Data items
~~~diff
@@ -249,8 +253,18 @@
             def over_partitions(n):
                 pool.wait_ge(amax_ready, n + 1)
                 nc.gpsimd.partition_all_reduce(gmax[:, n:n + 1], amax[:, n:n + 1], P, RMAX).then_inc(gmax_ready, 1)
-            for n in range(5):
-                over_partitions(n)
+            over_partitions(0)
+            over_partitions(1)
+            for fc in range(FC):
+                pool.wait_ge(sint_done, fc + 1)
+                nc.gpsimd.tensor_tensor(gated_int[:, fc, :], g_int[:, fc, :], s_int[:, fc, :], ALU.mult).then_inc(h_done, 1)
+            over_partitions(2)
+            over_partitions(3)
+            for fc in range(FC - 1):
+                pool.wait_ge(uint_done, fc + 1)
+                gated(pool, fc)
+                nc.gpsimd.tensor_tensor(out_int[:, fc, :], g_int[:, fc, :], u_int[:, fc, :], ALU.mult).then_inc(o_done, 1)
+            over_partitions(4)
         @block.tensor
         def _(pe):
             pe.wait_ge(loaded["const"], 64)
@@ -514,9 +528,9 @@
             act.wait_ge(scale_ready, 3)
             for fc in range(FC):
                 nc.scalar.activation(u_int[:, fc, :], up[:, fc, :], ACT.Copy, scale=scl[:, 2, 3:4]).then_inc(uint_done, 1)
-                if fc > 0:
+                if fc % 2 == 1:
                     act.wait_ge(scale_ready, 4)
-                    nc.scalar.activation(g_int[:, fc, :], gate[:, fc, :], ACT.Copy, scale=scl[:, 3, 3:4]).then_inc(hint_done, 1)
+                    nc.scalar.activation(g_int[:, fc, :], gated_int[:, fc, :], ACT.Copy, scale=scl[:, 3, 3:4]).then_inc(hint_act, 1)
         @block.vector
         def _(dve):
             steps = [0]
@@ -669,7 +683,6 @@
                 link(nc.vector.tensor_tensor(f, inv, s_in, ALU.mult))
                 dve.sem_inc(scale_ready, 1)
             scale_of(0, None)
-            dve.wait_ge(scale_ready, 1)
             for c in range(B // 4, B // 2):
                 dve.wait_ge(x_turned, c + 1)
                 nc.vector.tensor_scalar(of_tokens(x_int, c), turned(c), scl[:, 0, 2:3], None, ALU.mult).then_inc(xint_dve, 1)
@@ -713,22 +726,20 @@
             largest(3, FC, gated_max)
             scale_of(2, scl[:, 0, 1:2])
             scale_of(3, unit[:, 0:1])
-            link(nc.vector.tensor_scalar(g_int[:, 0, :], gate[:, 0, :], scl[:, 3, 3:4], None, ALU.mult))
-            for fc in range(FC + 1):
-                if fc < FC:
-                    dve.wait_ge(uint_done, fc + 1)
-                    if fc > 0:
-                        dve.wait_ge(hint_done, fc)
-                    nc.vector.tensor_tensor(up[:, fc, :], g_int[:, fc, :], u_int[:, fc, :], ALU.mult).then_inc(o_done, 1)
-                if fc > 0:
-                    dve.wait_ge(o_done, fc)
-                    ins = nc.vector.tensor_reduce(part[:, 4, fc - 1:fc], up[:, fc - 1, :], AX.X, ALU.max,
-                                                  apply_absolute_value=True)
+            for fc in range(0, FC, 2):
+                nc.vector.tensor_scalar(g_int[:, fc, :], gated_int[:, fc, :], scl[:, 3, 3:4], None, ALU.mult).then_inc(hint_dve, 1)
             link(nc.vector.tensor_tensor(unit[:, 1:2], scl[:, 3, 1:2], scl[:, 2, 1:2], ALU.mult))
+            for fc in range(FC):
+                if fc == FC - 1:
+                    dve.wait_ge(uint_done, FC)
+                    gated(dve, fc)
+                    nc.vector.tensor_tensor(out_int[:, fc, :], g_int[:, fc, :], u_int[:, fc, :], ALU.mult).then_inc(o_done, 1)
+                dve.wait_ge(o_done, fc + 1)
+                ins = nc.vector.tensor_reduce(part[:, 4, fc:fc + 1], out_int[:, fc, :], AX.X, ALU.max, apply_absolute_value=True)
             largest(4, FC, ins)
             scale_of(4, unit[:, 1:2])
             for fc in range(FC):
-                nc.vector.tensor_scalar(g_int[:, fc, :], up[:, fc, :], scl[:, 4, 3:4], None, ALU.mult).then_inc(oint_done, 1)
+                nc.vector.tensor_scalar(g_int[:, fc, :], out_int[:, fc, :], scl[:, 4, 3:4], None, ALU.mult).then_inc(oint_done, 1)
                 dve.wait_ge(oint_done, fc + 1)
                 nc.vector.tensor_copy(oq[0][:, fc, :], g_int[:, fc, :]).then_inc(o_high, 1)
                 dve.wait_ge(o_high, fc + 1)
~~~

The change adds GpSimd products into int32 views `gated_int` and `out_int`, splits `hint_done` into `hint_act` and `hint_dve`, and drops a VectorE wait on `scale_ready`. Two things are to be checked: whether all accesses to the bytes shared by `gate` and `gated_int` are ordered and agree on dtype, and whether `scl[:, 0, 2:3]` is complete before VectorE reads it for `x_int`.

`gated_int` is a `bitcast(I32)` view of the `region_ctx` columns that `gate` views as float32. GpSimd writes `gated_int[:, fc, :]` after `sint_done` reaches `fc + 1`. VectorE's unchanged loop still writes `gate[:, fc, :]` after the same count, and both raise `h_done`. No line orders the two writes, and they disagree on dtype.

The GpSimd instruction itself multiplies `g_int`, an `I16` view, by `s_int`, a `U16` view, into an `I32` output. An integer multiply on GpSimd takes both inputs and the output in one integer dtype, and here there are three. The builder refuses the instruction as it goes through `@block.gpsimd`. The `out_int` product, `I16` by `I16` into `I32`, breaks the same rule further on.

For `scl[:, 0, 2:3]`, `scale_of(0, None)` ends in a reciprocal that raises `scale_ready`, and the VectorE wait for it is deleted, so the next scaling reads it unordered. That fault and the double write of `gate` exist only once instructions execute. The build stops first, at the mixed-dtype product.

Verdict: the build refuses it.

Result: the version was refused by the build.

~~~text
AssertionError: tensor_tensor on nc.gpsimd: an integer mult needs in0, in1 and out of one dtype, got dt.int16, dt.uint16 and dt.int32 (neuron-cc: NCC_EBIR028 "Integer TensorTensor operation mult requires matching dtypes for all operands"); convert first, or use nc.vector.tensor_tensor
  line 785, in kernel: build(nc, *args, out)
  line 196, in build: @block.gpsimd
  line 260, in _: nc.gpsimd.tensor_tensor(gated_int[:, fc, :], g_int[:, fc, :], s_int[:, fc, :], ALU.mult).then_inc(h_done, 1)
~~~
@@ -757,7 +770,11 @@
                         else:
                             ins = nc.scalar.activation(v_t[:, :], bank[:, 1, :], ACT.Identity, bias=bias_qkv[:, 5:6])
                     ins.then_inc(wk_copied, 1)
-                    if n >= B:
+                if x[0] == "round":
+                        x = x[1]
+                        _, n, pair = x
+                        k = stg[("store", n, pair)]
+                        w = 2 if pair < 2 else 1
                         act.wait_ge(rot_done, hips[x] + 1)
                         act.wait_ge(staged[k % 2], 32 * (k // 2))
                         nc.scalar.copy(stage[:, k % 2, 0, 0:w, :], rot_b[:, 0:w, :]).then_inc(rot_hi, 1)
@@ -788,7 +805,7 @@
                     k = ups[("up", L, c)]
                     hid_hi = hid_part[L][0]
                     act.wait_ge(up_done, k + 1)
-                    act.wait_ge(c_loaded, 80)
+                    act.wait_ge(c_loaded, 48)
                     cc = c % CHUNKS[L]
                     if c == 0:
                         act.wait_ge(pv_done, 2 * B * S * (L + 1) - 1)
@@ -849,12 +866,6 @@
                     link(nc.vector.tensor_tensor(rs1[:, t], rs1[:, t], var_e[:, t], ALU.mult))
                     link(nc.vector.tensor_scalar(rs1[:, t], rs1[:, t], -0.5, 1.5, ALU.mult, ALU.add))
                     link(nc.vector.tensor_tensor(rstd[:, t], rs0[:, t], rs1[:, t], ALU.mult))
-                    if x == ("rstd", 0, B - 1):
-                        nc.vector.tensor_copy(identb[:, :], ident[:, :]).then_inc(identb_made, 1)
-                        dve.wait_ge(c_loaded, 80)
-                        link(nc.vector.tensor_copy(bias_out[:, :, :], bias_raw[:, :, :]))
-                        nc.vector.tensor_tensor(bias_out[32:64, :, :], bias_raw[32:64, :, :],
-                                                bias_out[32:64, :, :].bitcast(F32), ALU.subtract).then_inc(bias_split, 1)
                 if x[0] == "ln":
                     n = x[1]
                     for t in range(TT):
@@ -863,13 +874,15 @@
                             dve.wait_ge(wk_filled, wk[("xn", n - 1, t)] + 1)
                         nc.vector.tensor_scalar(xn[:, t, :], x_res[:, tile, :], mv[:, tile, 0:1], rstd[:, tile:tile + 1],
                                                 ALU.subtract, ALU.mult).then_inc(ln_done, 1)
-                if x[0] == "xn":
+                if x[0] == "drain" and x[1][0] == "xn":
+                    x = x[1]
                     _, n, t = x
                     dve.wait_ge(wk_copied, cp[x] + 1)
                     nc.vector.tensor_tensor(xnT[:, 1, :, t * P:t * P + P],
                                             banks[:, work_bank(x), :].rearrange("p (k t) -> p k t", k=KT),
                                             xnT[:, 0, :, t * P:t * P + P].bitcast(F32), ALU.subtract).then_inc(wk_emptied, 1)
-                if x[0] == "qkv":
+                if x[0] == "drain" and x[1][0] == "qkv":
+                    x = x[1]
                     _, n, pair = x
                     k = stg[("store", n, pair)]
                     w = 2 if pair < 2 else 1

◆ **EXERCISE DESCRIPTION**
Starting with the line that holds "Result: the version was refused by the build." and ending with the line that holds "line 196, in build: @block.gpsimd", retype every line in the data above exactly, and nothing else.

◆ **WRITTEN SOLUTION**
Result: the version was refused by the build.

~~~text
AssertionError: tensor_tensor on nc.gpsimd: an integer mult needs in0, in1 and out of one dtype, got dt.int16, dt.uint16 and dt.int32 (neuron-cc: NCC_EBIR028 "Integer TensorTensor operation mult requires matching dtypes for all operands"); convert first, or use nc.vector.tensor_tensor
  line 785, in kernel: build(nc, *args, out)
  line 196, in build: @block.gpsimd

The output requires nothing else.